▸ SUPPLIED RECORDS:
:::

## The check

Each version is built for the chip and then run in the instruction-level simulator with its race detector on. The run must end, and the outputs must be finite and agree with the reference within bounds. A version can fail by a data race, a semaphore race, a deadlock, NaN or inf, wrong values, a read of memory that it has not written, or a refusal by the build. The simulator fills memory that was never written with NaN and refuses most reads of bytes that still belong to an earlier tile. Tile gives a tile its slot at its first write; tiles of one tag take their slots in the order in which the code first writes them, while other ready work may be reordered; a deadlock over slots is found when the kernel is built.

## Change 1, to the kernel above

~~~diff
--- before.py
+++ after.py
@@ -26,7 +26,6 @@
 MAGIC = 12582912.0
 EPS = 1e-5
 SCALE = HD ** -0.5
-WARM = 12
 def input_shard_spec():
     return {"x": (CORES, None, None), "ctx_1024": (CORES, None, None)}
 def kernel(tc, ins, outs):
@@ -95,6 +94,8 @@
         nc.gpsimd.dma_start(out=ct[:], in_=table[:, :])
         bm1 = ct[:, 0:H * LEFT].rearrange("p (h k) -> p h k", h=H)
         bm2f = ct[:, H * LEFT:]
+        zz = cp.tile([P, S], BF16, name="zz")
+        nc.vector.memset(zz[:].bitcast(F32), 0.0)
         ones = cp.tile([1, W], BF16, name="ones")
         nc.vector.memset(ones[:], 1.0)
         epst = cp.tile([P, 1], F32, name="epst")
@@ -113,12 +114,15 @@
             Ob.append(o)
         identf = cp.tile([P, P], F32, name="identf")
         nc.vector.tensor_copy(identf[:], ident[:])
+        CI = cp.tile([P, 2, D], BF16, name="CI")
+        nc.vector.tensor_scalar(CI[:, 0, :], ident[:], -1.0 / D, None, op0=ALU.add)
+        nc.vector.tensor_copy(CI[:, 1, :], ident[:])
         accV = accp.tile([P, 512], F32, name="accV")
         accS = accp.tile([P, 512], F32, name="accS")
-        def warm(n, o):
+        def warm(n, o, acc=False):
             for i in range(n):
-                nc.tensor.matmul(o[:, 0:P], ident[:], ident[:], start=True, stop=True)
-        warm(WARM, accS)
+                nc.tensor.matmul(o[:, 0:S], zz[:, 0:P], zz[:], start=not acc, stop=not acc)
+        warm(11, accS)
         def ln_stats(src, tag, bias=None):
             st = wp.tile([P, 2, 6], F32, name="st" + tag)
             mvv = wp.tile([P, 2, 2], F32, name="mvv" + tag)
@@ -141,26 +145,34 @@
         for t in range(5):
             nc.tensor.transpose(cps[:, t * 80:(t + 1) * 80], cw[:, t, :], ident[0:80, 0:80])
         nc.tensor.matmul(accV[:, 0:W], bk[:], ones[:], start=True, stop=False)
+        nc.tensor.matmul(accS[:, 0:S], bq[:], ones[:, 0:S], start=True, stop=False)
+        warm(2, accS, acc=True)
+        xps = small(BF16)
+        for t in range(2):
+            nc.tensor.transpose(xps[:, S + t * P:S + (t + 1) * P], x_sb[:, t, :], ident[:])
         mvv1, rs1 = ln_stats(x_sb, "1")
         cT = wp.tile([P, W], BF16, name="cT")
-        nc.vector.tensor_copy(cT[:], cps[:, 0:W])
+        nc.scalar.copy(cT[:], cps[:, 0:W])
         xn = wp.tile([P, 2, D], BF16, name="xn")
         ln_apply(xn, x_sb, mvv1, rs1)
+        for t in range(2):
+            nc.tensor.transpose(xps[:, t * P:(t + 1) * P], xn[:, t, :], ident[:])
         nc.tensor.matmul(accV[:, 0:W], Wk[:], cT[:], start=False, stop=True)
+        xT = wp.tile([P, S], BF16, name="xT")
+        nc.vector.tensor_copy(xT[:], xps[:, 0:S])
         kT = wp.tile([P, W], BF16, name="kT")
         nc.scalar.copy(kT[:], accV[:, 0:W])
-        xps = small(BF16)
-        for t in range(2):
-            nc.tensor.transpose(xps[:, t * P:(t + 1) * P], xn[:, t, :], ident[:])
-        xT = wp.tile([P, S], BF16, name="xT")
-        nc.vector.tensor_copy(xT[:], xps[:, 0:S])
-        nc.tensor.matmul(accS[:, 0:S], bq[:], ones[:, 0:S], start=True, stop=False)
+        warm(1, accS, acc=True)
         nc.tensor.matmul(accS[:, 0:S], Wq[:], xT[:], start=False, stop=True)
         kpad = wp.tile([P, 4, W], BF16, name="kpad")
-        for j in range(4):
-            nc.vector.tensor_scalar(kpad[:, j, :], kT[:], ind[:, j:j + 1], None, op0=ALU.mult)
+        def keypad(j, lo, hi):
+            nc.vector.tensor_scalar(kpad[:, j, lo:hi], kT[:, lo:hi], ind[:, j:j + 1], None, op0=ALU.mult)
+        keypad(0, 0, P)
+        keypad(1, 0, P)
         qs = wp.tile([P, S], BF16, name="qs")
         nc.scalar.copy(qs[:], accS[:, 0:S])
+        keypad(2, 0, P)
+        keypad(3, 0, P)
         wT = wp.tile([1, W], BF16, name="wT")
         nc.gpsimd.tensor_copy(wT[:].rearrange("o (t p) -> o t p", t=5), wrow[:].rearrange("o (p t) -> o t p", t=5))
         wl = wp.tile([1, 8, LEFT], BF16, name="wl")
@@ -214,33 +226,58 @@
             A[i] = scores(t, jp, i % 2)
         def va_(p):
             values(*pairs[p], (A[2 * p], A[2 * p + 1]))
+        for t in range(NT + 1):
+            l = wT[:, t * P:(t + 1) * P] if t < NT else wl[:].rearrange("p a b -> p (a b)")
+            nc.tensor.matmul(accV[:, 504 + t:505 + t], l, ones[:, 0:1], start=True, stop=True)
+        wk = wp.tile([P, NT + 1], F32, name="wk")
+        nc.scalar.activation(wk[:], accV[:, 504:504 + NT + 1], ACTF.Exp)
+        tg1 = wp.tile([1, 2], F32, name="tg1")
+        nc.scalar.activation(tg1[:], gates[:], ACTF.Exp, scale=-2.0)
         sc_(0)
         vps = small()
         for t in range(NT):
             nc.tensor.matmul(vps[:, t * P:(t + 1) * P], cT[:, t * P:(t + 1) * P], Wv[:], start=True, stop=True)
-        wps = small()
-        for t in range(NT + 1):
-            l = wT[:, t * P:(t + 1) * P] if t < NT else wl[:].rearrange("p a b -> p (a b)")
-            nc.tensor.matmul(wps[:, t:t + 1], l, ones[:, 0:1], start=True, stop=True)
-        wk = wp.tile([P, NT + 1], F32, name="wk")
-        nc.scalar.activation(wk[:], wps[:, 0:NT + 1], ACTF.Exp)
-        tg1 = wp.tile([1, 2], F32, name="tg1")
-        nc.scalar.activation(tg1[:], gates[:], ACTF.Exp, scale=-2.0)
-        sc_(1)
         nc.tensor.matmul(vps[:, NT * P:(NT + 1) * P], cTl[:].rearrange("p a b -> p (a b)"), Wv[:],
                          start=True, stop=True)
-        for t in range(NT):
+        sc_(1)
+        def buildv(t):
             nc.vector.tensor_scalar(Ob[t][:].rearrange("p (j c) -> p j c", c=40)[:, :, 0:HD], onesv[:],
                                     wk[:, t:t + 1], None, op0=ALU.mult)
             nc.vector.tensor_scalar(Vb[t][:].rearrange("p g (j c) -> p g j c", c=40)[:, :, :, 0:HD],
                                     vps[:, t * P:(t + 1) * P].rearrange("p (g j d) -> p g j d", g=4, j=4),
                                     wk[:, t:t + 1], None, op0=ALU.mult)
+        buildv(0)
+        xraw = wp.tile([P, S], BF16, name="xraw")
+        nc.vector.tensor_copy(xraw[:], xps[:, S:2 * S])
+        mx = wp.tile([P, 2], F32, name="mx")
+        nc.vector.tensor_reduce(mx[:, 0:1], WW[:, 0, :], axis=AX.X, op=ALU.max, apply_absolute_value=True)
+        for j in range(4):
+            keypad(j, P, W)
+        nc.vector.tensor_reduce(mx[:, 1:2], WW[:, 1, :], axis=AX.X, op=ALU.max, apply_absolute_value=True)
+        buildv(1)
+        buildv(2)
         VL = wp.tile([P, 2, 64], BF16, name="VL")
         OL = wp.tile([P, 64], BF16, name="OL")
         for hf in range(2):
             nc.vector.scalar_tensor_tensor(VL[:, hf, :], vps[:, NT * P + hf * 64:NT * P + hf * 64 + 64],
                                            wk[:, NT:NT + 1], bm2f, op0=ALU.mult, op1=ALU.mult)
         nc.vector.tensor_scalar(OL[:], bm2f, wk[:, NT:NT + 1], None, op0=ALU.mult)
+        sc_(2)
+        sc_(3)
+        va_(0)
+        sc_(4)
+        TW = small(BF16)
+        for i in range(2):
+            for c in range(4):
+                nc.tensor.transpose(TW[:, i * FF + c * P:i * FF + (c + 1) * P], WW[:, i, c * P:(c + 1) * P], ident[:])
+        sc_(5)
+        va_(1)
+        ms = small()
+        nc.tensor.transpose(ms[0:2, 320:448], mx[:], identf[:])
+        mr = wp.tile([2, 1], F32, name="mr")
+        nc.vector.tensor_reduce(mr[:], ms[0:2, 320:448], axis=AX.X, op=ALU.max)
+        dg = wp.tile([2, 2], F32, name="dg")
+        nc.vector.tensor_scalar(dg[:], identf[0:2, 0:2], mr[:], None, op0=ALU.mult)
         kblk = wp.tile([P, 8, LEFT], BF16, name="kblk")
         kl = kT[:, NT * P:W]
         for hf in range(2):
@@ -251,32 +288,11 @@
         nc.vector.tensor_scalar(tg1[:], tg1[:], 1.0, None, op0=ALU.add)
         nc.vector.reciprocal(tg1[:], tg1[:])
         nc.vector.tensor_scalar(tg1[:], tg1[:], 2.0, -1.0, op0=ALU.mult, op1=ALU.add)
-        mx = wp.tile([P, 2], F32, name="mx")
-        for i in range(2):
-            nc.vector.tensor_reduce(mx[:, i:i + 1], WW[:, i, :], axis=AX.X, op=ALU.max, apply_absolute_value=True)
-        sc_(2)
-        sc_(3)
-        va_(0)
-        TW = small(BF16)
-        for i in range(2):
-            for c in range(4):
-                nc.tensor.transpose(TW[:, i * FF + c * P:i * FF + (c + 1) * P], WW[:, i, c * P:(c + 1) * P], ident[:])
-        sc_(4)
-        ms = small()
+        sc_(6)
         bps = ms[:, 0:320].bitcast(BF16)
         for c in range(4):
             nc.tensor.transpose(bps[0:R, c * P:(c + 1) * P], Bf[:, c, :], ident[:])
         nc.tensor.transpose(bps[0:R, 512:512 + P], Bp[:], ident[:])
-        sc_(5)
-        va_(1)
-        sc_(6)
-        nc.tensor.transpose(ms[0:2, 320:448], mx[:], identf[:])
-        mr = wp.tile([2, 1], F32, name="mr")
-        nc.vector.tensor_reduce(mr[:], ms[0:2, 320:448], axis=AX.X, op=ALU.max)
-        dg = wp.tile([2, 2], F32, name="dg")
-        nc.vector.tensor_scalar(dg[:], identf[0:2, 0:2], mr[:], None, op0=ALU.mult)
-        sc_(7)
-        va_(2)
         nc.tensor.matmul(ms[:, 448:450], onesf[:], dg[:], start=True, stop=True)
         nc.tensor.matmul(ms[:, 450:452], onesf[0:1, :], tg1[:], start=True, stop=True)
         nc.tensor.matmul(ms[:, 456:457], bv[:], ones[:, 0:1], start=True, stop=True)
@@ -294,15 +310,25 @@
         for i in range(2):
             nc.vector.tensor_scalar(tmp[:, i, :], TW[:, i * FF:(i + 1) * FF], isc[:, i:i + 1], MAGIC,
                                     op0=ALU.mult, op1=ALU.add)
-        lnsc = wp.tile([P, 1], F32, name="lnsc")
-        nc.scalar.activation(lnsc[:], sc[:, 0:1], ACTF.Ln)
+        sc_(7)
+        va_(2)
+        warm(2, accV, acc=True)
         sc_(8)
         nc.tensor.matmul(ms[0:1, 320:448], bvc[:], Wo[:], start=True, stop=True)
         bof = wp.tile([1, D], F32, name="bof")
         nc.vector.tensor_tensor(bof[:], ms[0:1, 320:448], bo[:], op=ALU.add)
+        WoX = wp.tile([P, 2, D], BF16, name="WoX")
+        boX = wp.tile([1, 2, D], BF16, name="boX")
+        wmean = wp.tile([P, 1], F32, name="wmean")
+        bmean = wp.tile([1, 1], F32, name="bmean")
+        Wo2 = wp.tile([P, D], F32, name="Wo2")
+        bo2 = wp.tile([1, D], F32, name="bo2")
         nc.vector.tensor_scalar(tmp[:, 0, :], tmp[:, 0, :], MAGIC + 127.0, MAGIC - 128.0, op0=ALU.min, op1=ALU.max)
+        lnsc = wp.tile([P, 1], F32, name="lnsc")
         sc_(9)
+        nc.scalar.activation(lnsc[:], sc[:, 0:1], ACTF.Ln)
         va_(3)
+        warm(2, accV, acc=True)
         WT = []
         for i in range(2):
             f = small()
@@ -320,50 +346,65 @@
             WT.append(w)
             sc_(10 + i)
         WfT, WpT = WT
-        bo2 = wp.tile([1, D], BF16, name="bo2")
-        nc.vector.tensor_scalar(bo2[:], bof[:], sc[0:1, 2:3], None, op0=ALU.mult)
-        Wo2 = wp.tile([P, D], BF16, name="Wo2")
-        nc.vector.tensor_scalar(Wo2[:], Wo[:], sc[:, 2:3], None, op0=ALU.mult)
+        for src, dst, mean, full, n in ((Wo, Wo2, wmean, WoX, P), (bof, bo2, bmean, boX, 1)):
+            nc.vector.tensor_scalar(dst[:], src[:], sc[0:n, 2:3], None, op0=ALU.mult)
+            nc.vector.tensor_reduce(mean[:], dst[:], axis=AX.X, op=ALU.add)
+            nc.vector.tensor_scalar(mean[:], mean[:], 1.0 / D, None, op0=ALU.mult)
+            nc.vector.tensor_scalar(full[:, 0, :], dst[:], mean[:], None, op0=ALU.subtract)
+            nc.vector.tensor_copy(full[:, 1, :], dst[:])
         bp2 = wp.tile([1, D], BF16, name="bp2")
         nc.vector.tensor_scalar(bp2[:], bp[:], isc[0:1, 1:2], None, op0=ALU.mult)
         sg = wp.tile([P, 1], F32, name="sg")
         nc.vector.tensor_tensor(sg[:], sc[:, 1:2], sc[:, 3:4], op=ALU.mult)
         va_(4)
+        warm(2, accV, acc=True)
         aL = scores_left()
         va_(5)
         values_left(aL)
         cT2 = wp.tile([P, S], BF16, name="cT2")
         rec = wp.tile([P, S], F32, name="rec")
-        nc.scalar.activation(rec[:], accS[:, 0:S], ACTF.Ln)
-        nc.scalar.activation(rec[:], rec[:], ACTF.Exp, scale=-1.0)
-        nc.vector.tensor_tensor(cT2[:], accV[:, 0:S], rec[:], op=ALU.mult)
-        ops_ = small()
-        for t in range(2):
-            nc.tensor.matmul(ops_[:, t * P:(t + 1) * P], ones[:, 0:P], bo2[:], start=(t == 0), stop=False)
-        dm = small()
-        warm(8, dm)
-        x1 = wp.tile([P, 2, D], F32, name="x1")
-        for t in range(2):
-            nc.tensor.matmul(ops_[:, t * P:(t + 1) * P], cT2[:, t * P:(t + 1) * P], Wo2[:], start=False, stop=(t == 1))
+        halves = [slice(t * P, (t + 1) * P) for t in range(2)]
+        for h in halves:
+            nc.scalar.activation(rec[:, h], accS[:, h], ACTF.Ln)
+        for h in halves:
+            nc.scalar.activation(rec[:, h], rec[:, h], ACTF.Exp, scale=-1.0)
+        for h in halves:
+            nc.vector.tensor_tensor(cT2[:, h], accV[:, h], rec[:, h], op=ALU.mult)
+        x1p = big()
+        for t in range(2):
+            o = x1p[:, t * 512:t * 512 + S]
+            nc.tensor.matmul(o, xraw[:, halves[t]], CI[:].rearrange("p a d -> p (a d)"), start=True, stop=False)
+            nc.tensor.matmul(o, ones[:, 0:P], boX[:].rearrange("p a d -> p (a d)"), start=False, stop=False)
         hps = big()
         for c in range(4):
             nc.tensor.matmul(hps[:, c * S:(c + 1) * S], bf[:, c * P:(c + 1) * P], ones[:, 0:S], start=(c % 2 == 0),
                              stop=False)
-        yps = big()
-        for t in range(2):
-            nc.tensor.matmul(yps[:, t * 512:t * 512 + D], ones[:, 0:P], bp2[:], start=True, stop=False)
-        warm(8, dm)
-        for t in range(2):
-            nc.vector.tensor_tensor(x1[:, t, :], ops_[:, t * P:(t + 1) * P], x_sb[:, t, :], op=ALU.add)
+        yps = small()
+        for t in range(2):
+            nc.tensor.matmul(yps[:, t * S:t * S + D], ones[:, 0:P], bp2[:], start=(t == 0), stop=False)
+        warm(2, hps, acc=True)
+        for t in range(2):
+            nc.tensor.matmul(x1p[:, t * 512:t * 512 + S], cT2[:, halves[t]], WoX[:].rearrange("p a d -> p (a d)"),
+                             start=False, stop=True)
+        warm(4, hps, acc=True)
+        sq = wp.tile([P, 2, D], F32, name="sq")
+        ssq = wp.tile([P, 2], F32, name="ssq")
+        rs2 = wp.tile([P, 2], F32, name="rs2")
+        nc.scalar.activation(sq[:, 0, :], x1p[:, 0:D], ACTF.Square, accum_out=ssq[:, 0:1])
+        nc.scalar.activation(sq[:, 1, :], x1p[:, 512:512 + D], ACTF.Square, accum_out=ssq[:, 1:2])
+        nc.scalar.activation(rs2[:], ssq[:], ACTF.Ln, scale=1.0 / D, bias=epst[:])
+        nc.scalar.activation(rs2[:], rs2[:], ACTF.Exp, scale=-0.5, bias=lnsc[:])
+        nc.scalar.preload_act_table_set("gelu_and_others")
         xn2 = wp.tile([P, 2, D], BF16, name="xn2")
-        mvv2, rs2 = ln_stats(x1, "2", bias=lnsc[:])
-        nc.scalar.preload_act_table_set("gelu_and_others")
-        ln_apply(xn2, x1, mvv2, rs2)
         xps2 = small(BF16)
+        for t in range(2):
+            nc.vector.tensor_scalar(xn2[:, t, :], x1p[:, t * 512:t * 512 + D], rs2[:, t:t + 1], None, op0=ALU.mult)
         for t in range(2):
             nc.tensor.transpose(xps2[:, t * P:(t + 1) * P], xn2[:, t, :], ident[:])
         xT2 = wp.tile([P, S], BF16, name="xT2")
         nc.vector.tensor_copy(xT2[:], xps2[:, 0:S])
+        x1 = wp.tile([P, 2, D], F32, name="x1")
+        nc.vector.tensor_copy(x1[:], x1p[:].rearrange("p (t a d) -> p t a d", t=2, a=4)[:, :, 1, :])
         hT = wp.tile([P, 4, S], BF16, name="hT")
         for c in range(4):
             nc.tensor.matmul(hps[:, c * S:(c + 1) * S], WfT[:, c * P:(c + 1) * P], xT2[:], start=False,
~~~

:::

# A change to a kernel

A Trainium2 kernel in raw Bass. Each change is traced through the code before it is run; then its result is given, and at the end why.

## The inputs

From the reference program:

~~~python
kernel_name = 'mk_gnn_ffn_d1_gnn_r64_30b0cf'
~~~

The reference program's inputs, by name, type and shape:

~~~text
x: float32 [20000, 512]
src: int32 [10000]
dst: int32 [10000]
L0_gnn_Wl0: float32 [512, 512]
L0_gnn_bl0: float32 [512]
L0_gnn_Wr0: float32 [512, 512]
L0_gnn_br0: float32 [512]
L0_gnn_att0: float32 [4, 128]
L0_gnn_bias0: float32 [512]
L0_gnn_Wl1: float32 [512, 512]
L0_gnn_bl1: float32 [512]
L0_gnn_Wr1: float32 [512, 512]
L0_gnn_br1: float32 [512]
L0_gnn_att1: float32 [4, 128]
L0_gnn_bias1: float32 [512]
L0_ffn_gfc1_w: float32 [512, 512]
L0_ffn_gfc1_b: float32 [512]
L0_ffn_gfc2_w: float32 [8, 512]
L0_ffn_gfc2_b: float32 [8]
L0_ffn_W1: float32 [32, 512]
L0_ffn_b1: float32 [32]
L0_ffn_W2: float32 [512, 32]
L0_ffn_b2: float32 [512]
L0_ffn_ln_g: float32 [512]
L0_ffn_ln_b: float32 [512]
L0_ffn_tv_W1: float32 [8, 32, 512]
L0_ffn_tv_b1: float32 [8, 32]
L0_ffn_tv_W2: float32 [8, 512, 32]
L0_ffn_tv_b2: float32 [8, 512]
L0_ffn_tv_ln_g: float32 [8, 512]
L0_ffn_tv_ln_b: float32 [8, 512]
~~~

:::

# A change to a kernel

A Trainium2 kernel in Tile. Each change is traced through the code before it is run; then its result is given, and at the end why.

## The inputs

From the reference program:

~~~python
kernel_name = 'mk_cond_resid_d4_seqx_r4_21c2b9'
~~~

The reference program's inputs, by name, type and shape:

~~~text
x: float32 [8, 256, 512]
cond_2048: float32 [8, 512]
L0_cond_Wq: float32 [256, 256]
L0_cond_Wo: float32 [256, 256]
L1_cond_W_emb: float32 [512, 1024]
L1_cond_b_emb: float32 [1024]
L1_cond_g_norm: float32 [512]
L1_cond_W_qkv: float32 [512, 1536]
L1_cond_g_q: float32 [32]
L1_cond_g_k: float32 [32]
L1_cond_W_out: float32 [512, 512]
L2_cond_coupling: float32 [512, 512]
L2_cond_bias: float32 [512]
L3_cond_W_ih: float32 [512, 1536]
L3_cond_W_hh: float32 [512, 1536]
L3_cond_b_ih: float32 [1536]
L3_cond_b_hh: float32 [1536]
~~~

:::

▸ THE PROBLEM:
Look over the entries above. Copy every line that contains the word "else".

▸ FINAL ANSWER:
+            l = wT[:, t * P:(t + 1) * P] if t < NT else wl[:].rearrange("p a b -> p (a b)")
-            l = wT[:, t * P:(t + 1) * P] if t < NT else wl[:].rearrange("p a b -> p (a b)")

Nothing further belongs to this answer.